What the exercise asks:
Scan the entries below for the string "same" and copy every line where it turns up.

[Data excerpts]
_ _ _
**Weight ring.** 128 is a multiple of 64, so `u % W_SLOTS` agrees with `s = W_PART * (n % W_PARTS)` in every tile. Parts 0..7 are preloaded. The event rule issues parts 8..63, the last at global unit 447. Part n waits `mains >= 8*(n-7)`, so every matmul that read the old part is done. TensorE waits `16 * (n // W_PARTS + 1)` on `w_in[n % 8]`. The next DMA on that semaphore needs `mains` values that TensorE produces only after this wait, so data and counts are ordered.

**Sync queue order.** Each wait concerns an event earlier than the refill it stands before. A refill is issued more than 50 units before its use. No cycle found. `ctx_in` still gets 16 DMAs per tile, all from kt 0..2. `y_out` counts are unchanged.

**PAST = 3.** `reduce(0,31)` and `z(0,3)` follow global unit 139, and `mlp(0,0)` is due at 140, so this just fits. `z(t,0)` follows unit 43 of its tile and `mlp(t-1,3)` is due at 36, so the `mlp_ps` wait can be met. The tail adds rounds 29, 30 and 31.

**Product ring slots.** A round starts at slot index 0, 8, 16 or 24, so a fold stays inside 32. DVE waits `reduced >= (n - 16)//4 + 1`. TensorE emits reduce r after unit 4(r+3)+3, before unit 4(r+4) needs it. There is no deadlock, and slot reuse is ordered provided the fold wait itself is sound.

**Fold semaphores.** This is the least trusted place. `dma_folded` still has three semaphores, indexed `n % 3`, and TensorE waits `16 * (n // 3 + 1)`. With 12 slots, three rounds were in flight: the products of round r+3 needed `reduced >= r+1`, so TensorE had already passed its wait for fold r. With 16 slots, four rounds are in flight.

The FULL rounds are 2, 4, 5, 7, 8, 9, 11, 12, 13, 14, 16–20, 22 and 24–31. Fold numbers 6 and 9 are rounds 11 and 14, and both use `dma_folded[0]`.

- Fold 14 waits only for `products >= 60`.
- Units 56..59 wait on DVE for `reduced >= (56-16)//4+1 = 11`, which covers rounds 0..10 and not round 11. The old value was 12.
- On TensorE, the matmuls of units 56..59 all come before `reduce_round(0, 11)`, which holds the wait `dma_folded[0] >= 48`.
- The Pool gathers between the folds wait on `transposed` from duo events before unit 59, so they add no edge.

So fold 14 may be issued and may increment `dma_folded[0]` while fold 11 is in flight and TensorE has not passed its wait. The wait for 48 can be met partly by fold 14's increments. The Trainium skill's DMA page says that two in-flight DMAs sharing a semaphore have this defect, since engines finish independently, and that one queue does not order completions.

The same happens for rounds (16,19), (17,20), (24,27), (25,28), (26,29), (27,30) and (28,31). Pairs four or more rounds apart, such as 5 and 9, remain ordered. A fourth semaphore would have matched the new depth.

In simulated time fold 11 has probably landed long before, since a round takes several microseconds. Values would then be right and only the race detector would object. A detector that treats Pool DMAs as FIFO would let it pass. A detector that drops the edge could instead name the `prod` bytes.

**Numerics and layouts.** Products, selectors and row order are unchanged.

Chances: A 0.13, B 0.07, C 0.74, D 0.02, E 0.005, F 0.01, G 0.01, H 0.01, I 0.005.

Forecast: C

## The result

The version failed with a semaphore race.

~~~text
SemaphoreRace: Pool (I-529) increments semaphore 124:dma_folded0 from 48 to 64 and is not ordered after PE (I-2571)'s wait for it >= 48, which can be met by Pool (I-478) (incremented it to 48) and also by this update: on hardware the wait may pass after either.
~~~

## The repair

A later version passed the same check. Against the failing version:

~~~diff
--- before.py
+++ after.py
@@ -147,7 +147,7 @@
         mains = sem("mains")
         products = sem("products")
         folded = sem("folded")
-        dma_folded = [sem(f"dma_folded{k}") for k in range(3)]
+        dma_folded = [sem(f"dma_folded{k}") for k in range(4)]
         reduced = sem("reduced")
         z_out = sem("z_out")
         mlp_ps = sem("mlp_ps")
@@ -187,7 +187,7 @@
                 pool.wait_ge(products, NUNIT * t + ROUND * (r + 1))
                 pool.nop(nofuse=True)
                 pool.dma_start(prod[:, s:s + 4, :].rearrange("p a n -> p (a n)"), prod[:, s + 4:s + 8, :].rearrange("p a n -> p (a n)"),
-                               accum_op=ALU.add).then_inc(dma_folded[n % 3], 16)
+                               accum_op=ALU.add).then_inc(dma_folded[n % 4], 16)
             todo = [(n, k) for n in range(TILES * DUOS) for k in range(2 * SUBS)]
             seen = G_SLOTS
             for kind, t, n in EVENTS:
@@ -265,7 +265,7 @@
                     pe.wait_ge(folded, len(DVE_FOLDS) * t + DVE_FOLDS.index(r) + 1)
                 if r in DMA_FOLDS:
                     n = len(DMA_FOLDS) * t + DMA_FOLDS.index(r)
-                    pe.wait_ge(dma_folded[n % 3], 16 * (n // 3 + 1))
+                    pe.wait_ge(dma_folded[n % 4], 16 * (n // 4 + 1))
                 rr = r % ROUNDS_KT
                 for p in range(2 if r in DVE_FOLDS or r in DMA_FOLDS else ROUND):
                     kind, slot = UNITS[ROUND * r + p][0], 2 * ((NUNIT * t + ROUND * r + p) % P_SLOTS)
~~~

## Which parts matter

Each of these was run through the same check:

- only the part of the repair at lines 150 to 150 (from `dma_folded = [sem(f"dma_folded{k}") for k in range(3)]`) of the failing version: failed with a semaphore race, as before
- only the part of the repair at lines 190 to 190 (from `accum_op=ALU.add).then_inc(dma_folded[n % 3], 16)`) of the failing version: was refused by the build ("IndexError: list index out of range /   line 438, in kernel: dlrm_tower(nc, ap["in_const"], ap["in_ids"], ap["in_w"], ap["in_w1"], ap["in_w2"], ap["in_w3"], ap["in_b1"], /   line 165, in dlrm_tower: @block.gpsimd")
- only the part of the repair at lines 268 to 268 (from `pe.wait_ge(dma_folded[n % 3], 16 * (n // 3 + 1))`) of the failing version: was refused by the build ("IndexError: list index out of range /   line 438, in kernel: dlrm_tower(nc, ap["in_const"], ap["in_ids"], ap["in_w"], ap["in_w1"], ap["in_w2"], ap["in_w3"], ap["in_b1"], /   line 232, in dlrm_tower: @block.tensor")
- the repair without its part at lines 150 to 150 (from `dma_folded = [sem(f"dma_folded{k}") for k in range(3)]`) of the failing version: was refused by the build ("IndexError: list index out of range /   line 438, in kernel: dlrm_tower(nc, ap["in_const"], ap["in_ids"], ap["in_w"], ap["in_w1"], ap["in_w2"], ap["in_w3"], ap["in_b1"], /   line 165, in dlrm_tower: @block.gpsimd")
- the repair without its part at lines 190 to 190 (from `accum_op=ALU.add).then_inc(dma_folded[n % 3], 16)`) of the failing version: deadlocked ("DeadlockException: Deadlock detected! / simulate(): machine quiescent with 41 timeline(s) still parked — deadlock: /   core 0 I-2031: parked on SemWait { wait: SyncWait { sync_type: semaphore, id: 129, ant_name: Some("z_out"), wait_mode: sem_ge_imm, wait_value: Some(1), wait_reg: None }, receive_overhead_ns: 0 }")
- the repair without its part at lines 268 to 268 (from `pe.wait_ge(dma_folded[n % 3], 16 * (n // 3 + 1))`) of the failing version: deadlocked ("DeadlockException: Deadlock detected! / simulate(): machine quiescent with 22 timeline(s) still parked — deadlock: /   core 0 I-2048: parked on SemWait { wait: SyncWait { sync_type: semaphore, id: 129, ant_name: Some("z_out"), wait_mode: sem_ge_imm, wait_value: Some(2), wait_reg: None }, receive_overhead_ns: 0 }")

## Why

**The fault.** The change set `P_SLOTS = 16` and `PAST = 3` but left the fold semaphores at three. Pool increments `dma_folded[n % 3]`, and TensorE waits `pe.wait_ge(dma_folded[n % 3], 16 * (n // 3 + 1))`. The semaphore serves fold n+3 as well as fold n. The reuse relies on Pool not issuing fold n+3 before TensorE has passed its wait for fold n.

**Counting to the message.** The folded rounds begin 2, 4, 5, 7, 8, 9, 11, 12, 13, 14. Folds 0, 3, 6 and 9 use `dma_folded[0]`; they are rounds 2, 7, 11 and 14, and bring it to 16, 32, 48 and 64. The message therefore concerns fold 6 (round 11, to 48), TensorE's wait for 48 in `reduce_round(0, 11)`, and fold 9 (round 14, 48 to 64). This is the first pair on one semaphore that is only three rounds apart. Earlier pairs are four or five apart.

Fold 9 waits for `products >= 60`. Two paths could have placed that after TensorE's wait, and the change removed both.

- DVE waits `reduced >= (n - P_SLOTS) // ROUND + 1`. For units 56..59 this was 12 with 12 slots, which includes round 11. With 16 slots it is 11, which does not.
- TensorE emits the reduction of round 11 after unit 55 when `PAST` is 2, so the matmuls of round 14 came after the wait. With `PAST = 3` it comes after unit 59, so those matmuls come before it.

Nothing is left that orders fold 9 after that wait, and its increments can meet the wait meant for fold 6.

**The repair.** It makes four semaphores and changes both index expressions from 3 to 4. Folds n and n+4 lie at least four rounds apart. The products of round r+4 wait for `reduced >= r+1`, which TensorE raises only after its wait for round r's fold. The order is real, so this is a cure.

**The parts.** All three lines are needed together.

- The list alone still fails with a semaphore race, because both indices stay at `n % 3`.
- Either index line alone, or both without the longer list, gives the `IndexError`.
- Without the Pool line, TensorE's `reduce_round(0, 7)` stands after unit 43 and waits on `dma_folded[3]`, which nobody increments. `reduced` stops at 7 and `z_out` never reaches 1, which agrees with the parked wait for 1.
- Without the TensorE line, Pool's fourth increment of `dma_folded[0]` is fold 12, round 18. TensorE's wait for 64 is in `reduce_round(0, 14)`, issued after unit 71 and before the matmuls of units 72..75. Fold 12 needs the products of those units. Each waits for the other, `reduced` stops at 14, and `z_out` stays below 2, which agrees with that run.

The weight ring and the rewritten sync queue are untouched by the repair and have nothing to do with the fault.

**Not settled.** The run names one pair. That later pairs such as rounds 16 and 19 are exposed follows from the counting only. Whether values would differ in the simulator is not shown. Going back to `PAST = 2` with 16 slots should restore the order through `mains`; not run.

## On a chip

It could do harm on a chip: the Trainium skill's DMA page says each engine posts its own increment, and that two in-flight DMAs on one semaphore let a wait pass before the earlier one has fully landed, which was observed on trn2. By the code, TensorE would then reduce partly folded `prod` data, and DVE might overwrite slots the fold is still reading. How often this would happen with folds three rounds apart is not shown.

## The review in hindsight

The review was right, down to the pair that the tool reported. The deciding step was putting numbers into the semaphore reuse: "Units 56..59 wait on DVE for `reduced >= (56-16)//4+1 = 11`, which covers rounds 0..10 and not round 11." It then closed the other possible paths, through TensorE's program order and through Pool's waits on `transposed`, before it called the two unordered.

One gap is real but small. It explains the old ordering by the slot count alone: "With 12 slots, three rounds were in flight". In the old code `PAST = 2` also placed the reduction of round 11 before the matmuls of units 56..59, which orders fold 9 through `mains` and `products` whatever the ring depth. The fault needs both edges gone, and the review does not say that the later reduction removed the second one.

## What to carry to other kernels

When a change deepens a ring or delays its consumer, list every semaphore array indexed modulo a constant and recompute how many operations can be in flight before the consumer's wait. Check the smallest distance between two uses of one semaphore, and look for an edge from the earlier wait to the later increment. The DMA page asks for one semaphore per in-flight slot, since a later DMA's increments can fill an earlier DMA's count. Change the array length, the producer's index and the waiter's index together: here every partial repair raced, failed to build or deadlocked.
_ _ _
Your solution:
The same happens for rounds (16,19), (17,20), (24,27), (25,28), (26,29), (27,30) and (28,31). Pairs four or more rounds apart, such as 5 and 9, remain ordered. A fourth semaphore would have matched the new depth.
A later version passed the same check. Against the failing version:
Each of these was run through the same check:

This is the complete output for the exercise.